AI Engineer Lead
$179,273–$286,837 year
On-siteIrvine, California, United States
Job Summary
Partner with investment professionals to translate ambiguous needs into clear technical specifications for production generative AI applications. Design, build, and operate retrieval-augmented generation pipelines, including parsing, ingestion, chunking, embeddings, and vector storage. Architect and implement agentic workflows that plan multi-step tasks within explicit, auditable boundaries, applying responsible-AI judgment and guardrails for safety. Practice eval-driven development by defining acceptance criteria, building evaluation harnesses, and measuring correctness, latency, and hallucination.

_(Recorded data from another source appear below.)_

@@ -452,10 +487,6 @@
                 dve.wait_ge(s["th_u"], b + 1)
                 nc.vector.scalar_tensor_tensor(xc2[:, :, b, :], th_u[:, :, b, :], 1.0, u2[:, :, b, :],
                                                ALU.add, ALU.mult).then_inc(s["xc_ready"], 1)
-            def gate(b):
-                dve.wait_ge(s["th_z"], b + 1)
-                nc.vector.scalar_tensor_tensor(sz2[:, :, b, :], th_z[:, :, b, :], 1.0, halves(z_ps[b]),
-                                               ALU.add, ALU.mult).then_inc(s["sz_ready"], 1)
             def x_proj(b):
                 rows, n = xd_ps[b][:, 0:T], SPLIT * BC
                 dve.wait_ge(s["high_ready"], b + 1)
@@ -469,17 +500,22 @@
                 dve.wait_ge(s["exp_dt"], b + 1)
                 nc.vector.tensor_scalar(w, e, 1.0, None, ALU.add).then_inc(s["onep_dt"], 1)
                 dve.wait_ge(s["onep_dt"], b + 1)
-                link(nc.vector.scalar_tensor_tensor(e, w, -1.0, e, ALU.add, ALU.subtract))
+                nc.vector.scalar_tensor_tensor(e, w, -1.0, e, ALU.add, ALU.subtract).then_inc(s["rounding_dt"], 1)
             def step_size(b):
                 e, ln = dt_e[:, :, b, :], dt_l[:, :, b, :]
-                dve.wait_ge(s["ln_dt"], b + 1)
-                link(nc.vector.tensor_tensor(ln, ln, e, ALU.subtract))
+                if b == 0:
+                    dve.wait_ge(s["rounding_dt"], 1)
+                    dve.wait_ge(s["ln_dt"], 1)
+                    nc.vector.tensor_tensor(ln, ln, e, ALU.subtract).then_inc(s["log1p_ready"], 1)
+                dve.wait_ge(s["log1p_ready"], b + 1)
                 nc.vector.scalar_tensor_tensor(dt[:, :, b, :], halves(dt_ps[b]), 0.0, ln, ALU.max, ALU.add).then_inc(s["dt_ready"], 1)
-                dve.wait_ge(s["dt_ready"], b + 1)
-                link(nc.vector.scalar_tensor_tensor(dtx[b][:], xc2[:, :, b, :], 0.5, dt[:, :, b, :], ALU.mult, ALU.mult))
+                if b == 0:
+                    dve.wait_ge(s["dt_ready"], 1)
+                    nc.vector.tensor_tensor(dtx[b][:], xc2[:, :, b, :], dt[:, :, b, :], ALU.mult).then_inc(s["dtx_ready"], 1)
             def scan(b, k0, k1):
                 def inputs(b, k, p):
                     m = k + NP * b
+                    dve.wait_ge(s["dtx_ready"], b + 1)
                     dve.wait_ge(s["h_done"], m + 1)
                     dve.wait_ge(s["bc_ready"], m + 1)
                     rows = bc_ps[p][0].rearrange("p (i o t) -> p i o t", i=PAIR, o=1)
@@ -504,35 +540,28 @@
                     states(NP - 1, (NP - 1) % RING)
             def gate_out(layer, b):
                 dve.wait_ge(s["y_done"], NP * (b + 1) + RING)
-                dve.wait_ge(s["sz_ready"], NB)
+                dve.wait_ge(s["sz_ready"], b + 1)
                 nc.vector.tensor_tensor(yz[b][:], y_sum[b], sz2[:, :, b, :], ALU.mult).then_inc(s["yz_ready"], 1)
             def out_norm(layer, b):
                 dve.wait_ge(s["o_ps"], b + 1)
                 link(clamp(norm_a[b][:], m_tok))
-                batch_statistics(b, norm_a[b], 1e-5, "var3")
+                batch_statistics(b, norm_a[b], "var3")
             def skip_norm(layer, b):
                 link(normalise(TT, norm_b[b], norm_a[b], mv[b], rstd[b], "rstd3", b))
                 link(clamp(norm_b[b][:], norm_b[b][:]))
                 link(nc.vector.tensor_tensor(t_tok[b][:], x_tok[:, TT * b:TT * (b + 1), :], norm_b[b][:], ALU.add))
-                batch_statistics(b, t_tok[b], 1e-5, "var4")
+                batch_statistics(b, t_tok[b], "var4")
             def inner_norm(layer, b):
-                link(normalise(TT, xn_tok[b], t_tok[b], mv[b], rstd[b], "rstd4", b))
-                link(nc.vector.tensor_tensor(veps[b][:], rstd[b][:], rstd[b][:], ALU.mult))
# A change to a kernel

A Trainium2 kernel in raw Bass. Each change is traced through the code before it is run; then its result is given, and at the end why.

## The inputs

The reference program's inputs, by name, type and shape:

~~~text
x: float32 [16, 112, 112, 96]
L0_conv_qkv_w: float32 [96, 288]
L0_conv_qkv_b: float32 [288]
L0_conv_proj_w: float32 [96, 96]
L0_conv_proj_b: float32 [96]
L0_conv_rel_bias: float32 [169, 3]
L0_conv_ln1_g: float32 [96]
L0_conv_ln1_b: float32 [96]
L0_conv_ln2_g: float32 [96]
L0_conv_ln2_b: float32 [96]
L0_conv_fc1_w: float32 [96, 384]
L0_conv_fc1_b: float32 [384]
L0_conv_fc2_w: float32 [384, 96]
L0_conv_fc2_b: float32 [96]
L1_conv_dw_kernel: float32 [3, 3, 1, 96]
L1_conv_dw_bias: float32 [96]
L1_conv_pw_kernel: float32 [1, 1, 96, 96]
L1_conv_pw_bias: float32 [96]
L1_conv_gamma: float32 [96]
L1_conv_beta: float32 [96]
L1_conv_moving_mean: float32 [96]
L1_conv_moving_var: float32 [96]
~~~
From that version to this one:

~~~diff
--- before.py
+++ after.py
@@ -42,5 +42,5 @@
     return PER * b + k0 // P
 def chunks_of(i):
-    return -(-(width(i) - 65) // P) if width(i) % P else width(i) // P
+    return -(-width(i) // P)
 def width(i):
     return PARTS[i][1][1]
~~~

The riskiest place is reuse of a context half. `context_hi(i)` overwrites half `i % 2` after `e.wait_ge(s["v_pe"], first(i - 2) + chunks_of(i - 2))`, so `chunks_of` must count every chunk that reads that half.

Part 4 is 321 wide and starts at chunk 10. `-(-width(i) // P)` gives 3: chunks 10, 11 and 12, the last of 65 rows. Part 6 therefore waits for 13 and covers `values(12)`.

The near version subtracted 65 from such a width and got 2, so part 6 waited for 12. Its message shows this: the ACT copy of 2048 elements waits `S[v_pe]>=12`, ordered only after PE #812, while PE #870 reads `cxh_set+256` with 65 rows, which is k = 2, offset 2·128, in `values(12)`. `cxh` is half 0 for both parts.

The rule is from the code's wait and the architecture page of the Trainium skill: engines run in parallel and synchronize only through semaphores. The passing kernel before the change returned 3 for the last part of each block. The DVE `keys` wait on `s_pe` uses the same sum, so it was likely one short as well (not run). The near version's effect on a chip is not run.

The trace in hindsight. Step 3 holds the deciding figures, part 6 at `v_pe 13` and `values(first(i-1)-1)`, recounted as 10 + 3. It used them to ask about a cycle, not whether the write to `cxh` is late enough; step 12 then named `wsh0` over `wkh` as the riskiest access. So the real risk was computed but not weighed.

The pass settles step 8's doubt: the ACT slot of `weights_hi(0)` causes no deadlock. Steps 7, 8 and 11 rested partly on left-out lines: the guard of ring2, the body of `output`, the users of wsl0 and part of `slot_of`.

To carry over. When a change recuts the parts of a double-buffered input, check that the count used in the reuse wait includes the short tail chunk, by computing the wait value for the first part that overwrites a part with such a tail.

Take end-to-end ownership from discovery through operational excellence, instrumenting systems with observability, cost tracking, and audit trails. Apply FinOps practices to optimize token and infrastructure spend while integrating solutions with enterprise data systems and MLOps tooling. Embed security, privacy, and compliance controls including IAM, encryption, and audit logging to meet regulatory requirements.
Required Qualifications
- Minimum 10+ years of professional software engineering experience
- Strong proficiency in Python (or a comparable modern language)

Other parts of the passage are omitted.